PROBLEM:
Search the material and gather each line with "packets" in it.

(PROVIDED RECORDS Opens)

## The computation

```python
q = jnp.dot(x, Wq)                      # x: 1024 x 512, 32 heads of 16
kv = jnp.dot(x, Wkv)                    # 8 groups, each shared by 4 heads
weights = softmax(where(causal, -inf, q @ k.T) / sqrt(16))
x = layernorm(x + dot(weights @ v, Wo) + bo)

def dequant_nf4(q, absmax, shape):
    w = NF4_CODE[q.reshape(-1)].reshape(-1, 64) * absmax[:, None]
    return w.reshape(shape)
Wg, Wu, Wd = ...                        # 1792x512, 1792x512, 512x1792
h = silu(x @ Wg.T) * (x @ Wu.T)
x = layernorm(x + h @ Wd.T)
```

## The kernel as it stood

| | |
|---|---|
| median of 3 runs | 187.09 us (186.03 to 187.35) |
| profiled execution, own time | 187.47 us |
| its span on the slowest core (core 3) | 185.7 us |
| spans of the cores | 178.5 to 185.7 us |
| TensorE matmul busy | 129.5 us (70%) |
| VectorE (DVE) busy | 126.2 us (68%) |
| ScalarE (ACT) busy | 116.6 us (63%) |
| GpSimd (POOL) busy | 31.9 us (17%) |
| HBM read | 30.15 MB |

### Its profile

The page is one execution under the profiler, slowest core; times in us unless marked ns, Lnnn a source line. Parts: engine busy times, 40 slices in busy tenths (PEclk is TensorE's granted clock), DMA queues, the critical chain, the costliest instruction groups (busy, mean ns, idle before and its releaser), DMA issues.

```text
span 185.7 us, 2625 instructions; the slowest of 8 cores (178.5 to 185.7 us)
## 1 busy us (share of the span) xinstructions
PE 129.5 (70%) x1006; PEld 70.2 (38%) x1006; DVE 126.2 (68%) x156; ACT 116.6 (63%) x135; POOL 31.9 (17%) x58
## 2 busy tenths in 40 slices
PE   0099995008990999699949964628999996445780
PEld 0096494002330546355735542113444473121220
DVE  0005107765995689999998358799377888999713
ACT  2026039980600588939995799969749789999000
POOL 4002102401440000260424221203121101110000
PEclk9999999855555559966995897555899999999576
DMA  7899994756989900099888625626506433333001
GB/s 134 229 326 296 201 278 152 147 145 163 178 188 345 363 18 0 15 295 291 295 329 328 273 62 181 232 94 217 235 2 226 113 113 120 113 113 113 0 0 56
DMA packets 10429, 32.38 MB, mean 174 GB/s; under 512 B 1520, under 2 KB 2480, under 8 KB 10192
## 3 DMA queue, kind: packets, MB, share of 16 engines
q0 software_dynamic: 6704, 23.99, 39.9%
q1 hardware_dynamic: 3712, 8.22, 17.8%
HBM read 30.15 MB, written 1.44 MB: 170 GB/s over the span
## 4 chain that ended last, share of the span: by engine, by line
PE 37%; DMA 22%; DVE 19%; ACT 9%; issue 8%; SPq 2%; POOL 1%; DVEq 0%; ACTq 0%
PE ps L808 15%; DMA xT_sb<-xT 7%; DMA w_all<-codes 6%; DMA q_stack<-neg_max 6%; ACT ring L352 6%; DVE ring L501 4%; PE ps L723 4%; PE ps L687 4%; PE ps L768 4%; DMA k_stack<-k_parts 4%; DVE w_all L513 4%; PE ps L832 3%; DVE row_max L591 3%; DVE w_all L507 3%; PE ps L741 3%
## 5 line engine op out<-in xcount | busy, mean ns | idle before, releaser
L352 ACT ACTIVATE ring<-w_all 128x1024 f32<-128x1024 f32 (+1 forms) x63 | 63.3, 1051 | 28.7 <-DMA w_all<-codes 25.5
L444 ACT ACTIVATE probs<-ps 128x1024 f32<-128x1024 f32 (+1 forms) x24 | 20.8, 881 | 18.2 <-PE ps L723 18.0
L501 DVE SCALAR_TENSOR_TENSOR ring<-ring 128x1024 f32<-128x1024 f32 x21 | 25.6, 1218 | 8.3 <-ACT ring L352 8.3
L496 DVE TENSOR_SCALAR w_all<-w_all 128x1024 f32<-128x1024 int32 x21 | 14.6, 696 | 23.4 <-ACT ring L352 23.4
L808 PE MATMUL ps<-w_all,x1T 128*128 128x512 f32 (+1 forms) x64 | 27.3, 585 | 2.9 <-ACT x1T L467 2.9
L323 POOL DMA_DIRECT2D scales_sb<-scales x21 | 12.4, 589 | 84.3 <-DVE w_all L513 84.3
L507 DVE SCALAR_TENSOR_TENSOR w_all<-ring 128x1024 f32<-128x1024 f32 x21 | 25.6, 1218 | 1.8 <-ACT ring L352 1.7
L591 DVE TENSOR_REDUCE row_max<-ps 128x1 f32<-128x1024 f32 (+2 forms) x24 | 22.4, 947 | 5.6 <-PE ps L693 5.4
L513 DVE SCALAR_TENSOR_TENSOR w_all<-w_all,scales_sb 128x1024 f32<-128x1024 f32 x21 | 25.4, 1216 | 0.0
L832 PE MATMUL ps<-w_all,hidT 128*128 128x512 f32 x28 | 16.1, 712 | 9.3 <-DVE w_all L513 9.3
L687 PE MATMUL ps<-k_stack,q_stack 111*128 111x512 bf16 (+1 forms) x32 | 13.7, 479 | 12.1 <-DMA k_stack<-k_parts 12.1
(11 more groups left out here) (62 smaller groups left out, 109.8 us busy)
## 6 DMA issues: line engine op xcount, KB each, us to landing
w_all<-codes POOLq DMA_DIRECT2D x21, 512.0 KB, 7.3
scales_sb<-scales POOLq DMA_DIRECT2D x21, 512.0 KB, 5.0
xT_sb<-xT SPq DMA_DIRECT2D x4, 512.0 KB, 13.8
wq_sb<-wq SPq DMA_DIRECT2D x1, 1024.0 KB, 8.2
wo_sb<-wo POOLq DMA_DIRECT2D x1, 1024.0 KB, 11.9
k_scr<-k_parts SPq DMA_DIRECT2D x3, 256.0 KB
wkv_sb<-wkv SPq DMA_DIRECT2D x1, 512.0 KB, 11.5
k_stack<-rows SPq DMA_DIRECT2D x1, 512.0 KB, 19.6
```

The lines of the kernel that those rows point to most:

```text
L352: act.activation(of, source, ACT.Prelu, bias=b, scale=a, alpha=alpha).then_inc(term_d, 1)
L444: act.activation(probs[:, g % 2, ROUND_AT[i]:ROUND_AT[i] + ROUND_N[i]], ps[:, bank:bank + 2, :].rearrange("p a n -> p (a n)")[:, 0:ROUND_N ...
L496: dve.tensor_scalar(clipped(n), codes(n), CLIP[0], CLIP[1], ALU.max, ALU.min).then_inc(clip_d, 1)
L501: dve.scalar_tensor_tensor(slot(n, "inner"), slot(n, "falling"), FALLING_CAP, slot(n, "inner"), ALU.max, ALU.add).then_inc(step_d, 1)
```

(PROVIDED RECORDS Closes)

TASK RESULT:
DMA packets 10429, 32.38 MB, mean 174 GB/s; under 512 B 1520, under 2 KB 2480, under 8 KB 10192
## 3 DMA queue, kind: packets, MB, share of 16 engines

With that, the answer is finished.